Lovely as a Tree

⚂

a . (b . c . d) . (e . f)

Of the many ways to draw binary trees, computer scientists often choose level-based layout, that is, nodes have the same y-coordinate if and only if they belong to the same level. By convention, deeper levels appear below shallower levels, and levels are evenly spaced.

The Reingold-Tilford algorithm efficiently produces some of the prettiest pictures of this style:

Left nodes appear to the left of right nodes.
Parent nodes are centered above their children.
No edges cross.
Drawing the reverse of a tree results in its mirror image.
A subtree appears the same no matter where it occurs on the tree.
The width of the drawing is minimal.

These slides show the Reingold-Tilford algorithm in action, which helped me understand it.

I found a summary of level-based algorithms for drawing trees, which is nice apart from a few errors of varying severity. It seems "Figure 7" should be "Figure 8" in some places; "right" should be "left" in one sentence; "n/3" should be "n/4"; "Principle 6" is misleading because the algorithm of Buchheim et al. merely opportunistically spreads out the siblings between two others at a certain point in the algorithm without moving any other siblings. (Insisting all siblings be evenly spaced results in wider drawings.)

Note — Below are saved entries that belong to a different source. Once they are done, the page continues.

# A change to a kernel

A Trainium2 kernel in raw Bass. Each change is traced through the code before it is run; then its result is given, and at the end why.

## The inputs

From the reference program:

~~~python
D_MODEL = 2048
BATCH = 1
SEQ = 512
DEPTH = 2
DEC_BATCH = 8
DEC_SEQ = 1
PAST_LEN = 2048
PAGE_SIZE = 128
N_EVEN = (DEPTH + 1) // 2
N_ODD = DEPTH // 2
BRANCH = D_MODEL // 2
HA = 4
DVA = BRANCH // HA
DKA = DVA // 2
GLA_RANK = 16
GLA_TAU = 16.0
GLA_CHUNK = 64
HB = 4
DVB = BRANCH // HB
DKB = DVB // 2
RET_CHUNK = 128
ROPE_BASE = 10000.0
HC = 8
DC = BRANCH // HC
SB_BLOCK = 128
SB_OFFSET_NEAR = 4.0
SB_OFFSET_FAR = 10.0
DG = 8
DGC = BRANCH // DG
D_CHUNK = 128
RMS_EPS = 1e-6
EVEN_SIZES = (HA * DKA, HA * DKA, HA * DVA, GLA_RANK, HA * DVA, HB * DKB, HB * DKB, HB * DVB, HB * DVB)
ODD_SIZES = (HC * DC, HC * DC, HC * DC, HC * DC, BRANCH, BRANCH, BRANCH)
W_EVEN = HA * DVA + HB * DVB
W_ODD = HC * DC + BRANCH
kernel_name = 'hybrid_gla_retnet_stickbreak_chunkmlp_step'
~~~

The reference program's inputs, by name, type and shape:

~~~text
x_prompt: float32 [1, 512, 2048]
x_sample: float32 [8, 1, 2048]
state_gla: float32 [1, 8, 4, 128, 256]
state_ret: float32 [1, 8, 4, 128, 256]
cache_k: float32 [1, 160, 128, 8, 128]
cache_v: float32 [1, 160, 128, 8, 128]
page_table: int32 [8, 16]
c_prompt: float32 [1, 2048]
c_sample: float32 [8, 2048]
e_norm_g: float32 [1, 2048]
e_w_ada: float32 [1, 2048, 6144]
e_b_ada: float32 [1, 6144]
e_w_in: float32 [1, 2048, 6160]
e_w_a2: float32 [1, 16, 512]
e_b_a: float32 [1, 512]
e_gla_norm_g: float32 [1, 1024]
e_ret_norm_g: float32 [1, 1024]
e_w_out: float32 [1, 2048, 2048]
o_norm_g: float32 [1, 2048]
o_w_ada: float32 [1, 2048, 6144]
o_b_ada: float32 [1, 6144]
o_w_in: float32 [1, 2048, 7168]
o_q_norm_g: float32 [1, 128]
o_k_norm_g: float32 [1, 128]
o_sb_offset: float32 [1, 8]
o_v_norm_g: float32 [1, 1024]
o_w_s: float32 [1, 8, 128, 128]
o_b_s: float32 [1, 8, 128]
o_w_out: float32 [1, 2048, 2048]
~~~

See also the chapter on drawing general trees from the Handbook of Graph Drawing and Visualization.

Preliminaries

Let’s walk through an implementation of the Reingold-Tilford algorithm.

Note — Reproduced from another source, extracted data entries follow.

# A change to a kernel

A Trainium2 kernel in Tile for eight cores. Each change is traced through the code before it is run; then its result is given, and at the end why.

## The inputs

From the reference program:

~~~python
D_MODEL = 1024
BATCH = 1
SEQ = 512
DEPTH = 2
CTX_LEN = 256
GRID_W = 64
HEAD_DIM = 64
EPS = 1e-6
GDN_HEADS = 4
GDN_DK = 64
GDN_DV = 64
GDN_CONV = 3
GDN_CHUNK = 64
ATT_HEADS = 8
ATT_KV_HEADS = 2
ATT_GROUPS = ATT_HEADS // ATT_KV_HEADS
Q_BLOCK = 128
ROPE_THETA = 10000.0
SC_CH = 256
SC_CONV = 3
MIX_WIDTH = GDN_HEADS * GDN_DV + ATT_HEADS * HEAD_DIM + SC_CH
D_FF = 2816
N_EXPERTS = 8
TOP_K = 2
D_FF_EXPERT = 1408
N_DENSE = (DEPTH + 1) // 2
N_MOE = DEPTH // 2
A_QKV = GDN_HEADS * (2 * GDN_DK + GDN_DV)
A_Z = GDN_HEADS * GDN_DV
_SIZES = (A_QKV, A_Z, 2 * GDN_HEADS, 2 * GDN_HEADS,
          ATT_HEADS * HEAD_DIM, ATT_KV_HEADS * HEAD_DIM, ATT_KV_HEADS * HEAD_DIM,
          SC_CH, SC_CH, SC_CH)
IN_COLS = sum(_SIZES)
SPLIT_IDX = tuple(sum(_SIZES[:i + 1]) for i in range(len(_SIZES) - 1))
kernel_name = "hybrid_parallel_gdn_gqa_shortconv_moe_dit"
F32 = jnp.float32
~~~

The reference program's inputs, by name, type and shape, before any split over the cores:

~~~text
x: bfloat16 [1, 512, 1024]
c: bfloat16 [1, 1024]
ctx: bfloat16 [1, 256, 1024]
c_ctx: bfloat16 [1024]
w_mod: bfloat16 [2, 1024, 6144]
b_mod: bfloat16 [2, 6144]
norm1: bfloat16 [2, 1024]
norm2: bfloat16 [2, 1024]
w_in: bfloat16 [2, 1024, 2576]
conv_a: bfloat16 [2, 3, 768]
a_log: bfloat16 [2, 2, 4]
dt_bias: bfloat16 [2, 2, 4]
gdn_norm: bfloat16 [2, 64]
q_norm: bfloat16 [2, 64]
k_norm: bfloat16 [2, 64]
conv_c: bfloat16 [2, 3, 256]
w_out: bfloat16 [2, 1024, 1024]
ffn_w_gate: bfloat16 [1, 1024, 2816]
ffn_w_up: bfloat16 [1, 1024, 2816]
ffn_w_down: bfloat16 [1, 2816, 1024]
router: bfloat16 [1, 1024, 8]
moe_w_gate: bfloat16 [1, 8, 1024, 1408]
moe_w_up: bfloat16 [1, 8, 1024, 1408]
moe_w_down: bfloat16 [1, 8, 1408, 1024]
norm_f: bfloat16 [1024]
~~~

We swipe some definitions from GHC:

data Tree a = Node { rootLabel :: a, subForest :: [Tree a] }
instance Functor Tree where
  fmap f (Node a xs) = Node (f a) (fmap f <$> xs)
levels :: Tree a -> [[a]]
levels t = map (map rootLabel) $ takeWhile (not . null) $
  iterate (concatMap subForest) [t]
minimum = foldr1 min
maximum = foldr1 max

We fetch our Charser parser combinator libary:

jsEval "curl_module('../compiler/Charser.ob')"

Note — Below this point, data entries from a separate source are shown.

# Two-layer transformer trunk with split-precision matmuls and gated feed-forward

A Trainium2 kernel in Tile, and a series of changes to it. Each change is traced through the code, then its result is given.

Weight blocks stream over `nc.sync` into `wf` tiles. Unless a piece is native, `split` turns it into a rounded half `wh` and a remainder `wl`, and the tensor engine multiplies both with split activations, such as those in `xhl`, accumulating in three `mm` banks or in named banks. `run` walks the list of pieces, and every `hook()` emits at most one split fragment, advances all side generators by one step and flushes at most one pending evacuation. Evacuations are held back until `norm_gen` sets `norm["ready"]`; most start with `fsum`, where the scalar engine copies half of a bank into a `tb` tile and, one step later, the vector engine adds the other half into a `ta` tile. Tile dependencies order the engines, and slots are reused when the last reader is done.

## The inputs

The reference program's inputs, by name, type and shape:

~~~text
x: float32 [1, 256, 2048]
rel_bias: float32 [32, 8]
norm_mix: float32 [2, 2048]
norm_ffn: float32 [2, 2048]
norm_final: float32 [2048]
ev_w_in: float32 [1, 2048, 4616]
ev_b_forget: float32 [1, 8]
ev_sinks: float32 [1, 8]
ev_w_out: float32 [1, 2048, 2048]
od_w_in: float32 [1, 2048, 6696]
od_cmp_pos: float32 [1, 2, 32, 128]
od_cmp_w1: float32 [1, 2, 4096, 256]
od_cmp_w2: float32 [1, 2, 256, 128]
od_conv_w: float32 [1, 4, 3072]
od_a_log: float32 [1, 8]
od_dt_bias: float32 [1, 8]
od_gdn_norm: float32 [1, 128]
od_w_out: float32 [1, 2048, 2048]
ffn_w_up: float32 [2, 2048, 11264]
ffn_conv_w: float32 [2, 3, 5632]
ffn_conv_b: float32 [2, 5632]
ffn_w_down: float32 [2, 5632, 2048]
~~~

and write a parser for a simple language describing trees. The syntax mimics notation for composing functions. The right-associative operator "." connects subtrees, and any alphanumeric string is a leaf.

import Charser
data Expr = Fun String | Com Expr Expr deriving Show
expr :: Charser Expr
expr = space *> com <* eof where
  com = atm `chainr1` (const Com <$> ch '.')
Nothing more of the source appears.